En la Casa Nacional del Bicentenario, del 13 de marzo al 24 de abril se lleva a cabo en Buenos Aires el Festival Tarkovski, en homenaje al cineasta ruso. En su inauguración, el evento contó con una masterclass ofrecida por el hijo del director, Andréi Tarkovski (h), así como una muestra de las películas del realizador, que han permitido constatar que no han sufrido los avatares del tiempo y permanecen como obras maestras ante los ojos del espectador.

En ese marco, y luego de haber recorrido Europa y Estados Unidos, se exhibió tardíamente en Buenos Aires la exposición “Luz Instantánea”, una colección de 80 fotografías registradas con una cámara Polaroid por el maestro ruso. Fueron tomadas entre 1979 y 1983, durante sus últimos años en Rusia y los que pasó en el exilio en Italia. Ambas etapas de su vida son claramente detectables en esas fotografías instantáneas que registraron momentos de la vida cotidiana que dejaría atrás y algunos encuadres más “extraños” a su rutina, en la Italia del exilio. Pero en ambas, están presentes las constantes de su cine. Paisajes brumosos, un rayo de sol que ilumina casi mágicamente el perfil de la mujer amada o la transparencia de un botellón que hace las veces de florero sobre la mesa familiar.

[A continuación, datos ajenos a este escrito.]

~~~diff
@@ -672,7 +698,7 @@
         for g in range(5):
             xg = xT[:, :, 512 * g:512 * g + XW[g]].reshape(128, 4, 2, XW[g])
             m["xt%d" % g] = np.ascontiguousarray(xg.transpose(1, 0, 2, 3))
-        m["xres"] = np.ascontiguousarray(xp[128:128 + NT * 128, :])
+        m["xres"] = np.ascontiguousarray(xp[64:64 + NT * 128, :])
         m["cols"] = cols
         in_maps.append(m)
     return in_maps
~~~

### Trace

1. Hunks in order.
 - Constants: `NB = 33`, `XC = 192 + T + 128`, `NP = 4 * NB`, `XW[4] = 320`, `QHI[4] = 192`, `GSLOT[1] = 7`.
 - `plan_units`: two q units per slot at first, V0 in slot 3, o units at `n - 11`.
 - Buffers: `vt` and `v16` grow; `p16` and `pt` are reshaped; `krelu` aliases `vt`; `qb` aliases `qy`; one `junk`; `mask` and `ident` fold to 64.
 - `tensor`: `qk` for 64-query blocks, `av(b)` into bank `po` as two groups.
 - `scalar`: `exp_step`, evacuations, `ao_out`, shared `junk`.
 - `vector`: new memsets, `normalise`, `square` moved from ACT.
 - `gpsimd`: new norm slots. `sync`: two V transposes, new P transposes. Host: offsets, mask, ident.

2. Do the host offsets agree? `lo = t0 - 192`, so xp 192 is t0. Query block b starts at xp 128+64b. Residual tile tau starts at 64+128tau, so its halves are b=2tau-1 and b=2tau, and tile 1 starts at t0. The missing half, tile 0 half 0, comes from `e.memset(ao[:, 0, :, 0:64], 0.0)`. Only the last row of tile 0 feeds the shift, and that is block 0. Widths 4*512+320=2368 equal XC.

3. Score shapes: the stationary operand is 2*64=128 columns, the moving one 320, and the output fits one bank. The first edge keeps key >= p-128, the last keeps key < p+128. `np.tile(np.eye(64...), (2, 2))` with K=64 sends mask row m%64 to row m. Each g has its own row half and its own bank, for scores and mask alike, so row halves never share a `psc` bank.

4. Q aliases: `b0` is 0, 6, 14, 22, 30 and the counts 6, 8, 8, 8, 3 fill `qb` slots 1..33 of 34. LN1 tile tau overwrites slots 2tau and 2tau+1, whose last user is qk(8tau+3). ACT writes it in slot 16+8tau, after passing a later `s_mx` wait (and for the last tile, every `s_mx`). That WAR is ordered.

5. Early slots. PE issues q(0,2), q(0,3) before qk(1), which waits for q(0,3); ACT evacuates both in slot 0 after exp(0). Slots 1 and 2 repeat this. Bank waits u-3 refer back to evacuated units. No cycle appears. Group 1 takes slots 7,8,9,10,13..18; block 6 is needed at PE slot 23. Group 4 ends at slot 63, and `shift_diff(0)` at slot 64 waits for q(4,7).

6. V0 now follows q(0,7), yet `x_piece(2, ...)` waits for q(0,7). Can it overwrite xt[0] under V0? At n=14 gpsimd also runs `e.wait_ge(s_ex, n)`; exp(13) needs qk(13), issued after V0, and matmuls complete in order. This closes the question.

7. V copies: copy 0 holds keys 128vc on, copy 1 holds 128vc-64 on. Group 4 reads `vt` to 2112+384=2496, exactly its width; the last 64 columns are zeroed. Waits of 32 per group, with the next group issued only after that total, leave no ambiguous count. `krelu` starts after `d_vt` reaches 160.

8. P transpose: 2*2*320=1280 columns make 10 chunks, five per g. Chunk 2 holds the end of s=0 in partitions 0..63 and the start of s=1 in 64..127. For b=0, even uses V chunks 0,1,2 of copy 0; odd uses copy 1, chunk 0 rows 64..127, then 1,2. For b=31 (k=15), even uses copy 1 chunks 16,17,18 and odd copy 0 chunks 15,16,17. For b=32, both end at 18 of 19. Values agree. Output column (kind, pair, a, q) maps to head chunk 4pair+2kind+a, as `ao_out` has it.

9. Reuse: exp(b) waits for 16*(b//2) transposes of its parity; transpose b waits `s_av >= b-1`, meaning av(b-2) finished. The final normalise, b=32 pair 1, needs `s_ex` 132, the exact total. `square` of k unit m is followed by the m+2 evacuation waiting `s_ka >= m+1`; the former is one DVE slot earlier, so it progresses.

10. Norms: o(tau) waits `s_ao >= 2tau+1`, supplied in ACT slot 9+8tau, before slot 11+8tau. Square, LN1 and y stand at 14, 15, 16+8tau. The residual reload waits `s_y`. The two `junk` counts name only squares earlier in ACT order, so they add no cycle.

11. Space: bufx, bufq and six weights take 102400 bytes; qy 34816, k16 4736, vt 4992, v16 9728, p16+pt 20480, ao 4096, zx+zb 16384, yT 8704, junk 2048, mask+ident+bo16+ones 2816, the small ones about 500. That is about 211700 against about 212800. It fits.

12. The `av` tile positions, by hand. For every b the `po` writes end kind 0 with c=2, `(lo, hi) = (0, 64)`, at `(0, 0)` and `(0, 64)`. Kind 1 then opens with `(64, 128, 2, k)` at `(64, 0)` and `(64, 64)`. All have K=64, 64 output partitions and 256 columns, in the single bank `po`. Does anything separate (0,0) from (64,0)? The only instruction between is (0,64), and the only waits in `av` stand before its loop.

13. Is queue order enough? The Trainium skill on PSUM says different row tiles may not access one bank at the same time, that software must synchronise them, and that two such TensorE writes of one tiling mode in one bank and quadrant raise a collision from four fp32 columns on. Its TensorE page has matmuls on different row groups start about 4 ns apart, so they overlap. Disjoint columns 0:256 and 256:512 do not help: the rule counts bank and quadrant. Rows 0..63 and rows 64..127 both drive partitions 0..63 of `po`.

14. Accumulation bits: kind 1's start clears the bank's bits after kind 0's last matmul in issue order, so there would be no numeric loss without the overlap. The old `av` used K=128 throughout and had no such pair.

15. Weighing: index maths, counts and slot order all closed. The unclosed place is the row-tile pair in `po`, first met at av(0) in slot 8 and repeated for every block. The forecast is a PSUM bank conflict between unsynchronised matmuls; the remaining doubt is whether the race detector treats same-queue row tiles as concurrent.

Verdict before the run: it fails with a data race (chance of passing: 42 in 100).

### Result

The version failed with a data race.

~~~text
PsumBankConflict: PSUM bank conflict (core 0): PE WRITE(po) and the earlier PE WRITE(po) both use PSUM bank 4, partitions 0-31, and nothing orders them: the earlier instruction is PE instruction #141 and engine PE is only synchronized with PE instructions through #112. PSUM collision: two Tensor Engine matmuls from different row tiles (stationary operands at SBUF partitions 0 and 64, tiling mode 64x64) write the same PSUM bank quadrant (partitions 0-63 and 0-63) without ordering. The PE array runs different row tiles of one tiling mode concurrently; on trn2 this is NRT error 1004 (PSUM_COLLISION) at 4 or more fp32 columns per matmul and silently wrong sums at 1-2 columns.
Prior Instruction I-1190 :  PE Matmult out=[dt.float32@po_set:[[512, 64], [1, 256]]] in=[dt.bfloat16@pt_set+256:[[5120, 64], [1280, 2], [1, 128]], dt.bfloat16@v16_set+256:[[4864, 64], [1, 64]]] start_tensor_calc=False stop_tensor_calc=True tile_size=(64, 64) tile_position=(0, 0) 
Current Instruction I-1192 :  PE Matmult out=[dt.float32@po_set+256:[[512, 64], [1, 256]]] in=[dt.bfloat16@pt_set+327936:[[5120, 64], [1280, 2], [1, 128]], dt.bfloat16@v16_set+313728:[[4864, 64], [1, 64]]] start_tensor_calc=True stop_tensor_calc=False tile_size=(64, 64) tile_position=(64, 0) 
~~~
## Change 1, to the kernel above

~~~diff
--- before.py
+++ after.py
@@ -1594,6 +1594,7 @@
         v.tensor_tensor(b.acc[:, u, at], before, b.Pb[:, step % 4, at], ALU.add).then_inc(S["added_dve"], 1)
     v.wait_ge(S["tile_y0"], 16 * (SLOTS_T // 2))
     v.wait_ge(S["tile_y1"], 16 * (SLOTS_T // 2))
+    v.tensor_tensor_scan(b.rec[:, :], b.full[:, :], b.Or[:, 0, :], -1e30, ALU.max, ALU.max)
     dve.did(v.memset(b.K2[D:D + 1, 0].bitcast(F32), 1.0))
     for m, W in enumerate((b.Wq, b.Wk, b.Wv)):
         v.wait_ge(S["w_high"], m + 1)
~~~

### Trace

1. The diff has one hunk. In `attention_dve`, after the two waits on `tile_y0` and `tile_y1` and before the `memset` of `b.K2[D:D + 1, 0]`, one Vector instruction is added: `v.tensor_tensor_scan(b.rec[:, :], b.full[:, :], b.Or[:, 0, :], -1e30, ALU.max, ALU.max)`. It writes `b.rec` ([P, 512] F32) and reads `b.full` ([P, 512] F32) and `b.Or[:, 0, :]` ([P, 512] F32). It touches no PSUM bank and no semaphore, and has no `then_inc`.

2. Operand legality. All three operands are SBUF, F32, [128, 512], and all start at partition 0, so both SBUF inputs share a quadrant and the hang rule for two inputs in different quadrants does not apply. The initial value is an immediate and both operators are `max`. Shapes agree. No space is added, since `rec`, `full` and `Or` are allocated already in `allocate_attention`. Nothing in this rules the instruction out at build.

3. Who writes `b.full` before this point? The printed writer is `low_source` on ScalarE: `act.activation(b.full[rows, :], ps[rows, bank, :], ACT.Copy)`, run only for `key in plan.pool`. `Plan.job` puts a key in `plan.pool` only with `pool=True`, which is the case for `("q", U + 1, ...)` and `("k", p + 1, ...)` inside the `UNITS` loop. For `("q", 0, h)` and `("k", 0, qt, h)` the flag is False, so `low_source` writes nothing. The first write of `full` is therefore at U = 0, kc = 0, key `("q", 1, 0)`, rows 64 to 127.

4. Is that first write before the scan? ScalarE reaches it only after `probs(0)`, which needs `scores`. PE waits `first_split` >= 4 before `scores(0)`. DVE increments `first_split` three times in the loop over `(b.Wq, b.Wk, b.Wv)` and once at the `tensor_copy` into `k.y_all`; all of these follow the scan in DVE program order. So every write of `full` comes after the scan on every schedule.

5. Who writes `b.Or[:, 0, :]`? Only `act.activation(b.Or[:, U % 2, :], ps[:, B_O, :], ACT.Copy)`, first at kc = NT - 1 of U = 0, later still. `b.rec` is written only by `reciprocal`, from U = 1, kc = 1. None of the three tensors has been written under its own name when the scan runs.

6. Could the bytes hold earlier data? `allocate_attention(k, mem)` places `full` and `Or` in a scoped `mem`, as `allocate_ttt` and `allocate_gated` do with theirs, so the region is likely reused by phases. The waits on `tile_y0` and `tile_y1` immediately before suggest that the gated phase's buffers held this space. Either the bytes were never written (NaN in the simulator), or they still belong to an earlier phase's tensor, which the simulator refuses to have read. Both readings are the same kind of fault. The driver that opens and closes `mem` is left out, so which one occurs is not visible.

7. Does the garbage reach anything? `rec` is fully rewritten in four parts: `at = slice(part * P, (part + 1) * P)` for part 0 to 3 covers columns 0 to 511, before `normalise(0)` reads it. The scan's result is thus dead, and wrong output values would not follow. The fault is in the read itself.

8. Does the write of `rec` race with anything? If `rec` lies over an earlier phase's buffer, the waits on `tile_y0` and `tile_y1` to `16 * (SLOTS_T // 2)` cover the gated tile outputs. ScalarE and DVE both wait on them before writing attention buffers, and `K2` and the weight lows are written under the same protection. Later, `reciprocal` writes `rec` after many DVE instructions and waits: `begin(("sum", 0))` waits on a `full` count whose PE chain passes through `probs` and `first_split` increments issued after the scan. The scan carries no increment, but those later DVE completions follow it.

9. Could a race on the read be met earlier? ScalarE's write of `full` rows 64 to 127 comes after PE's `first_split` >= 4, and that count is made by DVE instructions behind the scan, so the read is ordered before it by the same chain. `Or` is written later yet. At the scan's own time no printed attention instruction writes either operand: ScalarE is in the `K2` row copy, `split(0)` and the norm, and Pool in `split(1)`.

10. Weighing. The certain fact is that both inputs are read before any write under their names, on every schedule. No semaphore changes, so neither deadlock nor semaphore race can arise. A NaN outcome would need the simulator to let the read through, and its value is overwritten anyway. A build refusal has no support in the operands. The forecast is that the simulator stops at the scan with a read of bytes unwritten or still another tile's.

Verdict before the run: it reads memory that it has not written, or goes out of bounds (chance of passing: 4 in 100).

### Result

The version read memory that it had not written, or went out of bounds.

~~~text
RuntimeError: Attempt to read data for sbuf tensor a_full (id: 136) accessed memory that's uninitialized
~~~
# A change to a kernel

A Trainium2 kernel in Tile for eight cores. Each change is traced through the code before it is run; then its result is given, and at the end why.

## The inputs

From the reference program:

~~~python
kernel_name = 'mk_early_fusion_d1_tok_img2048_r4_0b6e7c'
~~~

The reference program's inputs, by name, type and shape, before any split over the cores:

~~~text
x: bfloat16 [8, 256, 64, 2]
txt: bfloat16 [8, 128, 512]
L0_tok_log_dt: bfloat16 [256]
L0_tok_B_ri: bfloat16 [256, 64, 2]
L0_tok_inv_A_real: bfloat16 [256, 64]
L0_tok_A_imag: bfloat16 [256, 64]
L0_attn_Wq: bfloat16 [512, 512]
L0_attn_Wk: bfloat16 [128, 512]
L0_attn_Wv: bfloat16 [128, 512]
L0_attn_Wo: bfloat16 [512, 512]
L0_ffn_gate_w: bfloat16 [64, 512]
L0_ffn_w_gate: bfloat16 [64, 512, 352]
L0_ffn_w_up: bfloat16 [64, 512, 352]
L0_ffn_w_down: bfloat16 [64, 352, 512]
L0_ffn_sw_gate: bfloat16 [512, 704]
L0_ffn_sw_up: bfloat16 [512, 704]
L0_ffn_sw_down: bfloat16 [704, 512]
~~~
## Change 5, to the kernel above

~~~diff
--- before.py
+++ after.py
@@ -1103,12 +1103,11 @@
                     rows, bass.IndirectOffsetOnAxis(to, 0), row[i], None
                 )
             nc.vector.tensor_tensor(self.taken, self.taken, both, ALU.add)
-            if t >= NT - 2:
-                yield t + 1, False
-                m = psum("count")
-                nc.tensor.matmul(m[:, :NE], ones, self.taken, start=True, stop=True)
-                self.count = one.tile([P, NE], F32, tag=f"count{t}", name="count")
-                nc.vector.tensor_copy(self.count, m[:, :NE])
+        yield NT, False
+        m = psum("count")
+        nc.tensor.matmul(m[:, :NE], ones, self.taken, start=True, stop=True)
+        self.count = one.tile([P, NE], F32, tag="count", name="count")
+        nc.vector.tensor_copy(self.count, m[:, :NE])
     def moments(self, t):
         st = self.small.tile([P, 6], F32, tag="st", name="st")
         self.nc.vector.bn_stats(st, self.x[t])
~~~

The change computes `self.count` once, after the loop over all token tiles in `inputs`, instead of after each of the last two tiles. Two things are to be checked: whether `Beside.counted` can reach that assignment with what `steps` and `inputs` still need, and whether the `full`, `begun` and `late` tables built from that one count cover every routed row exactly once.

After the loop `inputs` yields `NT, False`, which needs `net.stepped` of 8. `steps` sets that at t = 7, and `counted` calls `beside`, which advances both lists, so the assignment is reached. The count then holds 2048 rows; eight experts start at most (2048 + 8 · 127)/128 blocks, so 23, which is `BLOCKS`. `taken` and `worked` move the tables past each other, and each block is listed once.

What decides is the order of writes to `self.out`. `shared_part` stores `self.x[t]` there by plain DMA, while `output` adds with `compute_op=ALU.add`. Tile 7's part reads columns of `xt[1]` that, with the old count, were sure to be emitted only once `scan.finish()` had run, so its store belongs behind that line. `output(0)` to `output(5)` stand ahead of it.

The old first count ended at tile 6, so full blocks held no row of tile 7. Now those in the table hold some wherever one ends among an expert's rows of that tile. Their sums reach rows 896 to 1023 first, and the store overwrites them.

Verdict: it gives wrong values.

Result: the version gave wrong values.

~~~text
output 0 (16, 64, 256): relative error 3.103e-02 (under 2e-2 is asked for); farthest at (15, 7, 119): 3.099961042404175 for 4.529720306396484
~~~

Las composiciones interiores están encuadradas como si se tratara de naturalezas muertas, a veces rota esa condición por la presencia de su esposa Larissa, quien permanece sentada junto a la mesa o realizando alguna actividad cotidiana. Los exteriores son extensos, el amplio campo frente a la casa familiar, retratado con una neblina baja y una tímida iluminación solar, suele incluir al pequeño hijo, Andriushka, y a su perro, Dak.

 

Una imagen creada es fiel cuando hay en ella elementos que expresen la verdad de la vida, haciéndola así tan única e irrepetible como la propia vida en sus fenómenos más insignificantes.

Andrei Tarkovski

Tarkovski Polaroids
A la izquierda, Andriushka y Dak. A la derecha, Larissa. Fotos: Andréi Tarkovski.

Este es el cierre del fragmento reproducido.